Continuity is a fundamental property of functions, ensuring smooth and predictable behavior without breaks or jumps. However, beyond just defining continuity, certain powerful theorems provide deeper insights into how continuous functions behave in different settings. These theorems help answer important questions, such as whether a function reaches its highest and lowest values, whether it takes all intermediate values, and whether it remains bounded.

In this chapter, we explore key theorems related to continuity, including:

• Extreme Value Theorem (EVT): Guarantees that a continuous function on a closed interval attains both a maximum and a minimum.
• Boundedness Theorem: Ensures that a continuous function on a closed interval remains within a fixed range of values.
• Intermediate Value Theorem (IVT): Ensures that a continuous function takes every value between its starting and ending points.
• Bolzano’s Theorem: A special case of IVT that guarantees the existence of a root if the function changes sign.

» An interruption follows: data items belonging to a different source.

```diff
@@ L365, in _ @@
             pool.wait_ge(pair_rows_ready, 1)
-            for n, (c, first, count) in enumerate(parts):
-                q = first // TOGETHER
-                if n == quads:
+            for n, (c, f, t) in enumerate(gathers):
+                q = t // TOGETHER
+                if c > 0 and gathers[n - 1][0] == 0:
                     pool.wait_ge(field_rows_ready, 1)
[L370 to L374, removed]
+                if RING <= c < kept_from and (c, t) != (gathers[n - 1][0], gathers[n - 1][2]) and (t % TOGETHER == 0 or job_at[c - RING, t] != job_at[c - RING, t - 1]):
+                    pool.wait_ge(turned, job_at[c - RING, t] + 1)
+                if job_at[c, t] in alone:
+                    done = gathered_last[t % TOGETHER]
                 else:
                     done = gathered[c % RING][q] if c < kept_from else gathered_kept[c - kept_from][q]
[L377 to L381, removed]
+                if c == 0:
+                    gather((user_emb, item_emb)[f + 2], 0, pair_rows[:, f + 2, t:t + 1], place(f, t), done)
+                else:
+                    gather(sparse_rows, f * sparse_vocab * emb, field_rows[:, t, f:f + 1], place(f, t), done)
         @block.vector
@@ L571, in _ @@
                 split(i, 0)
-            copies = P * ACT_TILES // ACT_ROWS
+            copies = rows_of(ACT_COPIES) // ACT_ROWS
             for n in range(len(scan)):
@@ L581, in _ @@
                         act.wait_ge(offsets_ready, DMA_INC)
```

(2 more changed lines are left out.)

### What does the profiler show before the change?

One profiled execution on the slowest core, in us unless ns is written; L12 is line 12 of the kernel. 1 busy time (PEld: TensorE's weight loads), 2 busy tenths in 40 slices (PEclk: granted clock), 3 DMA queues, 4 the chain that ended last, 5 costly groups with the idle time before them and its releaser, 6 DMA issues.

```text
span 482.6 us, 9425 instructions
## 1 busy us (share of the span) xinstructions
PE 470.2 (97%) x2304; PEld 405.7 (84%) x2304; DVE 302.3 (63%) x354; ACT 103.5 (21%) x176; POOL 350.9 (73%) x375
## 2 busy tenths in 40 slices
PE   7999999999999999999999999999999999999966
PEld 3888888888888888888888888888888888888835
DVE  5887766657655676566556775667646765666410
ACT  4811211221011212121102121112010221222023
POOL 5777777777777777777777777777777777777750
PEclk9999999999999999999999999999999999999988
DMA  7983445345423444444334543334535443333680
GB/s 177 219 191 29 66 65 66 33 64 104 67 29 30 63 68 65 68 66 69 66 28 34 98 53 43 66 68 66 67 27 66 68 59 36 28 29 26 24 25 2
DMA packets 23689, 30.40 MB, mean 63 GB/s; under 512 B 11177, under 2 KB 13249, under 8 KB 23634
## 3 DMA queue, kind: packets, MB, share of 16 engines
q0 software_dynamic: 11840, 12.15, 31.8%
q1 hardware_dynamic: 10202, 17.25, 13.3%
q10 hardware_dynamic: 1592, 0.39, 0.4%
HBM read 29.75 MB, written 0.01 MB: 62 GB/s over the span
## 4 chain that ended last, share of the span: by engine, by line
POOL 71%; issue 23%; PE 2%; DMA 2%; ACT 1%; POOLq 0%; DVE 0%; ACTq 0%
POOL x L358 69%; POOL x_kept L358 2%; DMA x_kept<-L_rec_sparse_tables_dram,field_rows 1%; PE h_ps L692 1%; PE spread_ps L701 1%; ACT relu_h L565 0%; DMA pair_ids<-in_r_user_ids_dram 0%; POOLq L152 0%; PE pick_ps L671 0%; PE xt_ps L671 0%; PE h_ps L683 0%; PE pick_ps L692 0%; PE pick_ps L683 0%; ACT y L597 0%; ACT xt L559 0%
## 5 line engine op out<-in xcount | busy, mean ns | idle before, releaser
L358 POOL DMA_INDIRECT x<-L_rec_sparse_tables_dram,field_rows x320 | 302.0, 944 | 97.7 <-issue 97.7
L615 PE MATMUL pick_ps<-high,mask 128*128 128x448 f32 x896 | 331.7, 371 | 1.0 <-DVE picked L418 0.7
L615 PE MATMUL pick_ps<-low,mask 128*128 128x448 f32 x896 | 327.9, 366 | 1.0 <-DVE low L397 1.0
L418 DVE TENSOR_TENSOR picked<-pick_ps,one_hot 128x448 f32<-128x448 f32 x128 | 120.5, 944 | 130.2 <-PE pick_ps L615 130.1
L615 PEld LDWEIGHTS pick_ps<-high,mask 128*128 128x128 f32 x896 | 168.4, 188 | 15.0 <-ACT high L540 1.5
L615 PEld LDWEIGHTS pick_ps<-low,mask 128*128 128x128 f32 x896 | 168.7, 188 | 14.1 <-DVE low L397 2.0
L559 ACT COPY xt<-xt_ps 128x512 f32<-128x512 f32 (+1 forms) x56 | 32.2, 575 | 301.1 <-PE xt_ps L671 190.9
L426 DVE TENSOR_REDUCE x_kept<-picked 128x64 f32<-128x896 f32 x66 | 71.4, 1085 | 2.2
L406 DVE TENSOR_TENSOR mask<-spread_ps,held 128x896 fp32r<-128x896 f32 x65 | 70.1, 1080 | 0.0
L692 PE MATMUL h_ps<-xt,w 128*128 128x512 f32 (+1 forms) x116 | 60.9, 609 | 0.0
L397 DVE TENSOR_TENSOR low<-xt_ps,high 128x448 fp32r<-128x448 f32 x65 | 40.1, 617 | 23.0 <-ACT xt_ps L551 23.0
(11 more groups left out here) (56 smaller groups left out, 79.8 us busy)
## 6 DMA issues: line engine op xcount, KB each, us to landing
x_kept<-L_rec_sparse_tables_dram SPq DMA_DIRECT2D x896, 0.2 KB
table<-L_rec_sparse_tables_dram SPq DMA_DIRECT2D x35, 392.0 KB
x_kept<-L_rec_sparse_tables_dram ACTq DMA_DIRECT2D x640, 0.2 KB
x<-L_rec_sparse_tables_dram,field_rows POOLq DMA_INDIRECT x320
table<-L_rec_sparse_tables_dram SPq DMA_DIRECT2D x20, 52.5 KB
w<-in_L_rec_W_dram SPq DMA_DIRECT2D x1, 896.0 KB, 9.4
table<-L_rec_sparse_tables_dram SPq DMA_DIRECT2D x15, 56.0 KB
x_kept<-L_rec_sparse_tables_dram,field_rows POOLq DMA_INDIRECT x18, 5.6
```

These theorems have important applications in finding roots of equations, optimization problems, and understanding function behavior. They also highlight why the distinction between closed and open intervals is crucial—certain properties hold only on closed intervals and fail on open ones.

We will not formally prove these theorems here because their proofs require deeper mathematical ideas, such as the completeness property of real numbers, the nested interval property (NIP), and even a more precise definition of continuity itself. These concepts belong to a more advanced branch of mathematics called Real Analysis, which you will encounter in higher mathematics courses. However, we will provide strong reasoning and intuitive explanations to help develop a solid understanding of why these theorems must be true.

Extreme Value Theorem

If a function \( f(x) \) is continuous on a closed interval \( [a, b] \), then it attains both a maximum and a minimum value on \( [a, b] \). That is, there exist points \( c, d \in [a, b] \) such that

\[ f(c) \geq f(x) \quad \forall x \in [a, b], \quad f(d) \leq f(x) \quad \forall x \in [a, b]. \]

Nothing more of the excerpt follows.